One way she did that was to unveil a new capsule line called féng—a word that encompasses the Chinese words for “meet” and “sew.” An homage to high craftsmanship, these entirely handmade pieces played up visible stitching, appliqué, embroidery and inside-out constructions.

Wang described her work for spring as “weaving together the texture of the years, in an easy way.”That might mean picking up on the cracks or patina of ceramics and rendering them in textile, or taking pajama-light silk and using a 2,000 year-old ancestral technique to tug tiny threads so they pucker just so, before being dyed denim blue. There seemed to be a new maturity—or perhaps a newfound confidence—in laddered openwork polo knits and suiting with raw edges. Aqua denim was hand-dyed to mimic the ribbing on plants.

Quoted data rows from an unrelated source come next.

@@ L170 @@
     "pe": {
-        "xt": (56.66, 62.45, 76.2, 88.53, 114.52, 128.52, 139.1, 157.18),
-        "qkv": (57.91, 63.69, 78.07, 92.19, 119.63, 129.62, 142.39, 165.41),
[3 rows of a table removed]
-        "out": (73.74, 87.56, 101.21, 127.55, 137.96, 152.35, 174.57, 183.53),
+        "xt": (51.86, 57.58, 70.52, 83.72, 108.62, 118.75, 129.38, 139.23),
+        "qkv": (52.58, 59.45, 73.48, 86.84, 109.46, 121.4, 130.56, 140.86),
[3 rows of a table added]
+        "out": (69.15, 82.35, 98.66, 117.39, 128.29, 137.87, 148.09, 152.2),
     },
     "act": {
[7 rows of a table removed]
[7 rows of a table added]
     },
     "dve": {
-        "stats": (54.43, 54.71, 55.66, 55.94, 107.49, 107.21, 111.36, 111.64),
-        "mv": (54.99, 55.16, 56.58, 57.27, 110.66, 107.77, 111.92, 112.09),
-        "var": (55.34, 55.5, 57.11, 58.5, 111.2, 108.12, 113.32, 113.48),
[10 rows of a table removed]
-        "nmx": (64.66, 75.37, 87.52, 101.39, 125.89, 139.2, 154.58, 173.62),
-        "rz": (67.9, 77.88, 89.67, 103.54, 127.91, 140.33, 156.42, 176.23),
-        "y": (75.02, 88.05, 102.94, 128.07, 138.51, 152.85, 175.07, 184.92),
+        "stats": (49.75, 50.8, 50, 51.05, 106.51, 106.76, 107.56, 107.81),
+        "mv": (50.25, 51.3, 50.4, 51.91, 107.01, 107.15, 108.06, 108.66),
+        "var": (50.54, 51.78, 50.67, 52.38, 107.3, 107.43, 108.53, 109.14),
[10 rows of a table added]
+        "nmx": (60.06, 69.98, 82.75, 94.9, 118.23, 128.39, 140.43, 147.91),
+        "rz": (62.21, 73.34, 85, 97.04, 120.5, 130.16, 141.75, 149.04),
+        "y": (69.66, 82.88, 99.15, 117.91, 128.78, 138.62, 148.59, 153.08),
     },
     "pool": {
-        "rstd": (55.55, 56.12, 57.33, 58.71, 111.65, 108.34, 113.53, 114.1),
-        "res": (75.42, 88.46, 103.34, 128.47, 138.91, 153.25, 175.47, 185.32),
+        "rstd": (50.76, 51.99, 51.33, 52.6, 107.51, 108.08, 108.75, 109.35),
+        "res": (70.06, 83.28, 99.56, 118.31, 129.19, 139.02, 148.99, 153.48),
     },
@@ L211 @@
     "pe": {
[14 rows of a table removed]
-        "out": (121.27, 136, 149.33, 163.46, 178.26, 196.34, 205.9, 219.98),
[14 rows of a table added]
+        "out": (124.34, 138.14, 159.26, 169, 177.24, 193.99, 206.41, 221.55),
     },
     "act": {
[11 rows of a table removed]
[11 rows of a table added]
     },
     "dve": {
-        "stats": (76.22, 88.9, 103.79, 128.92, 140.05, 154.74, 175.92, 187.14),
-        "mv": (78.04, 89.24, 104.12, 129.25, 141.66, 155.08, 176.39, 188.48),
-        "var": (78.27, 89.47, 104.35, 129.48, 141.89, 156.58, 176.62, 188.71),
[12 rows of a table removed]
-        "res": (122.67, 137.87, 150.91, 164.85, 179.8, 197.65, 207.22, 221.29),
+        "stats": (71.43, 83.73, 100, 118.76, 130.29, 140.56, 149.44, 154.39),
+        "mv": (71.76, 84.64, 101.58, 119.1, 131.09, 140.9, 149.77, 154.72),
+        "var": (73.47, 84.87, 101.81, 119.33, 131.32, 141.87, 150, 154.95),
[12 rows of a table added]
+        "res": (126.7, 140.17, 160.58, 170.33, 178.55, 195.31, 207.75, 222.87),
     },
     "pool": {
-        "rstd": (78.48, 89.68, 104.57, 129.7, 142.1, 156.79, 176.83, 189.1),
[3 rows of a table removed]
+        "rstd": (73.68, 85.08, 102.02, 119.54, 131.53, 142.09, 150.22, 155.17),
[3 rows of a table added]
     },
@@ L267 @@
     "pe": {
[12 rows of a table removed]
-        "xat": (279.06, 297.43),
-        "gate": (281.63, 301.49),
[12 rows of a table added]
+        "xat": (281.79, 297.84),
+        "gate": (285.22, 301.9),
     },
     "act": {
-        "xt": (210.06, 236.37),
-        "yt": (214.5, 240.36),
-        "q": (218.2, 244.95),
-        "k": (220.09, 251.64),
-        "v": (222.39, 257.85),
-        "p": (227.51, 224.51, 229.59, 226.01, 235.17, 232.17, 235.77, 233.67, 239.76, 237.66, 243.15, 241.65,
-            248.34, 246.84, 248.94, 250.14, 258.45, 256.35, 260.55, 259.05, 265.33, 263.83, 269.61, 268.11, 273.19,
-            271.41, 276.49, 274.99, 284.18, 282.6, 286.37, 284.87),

Speaking of nature, Wang worked bamboo into clever mesh tops or cute little leather-free handbags, also under the féng label. A collector of ancient things and crafts, she wrapped up amphorae like handbags, and sent them out tucked under models’ arms not as something precious, but with the ease of a football. Once again, the designer rocked out on futuristic footwear: like moon boots from a sci-fi fantasy, towering shells slipped over UGG Tasman shoes that were finished with imperfections recalling the crackled finish of fired porcelain.

Wang often says she wants to create a new kind of bridge between East and West, past and future. With this collection, she seemed to make strides in speaking to a broader audience.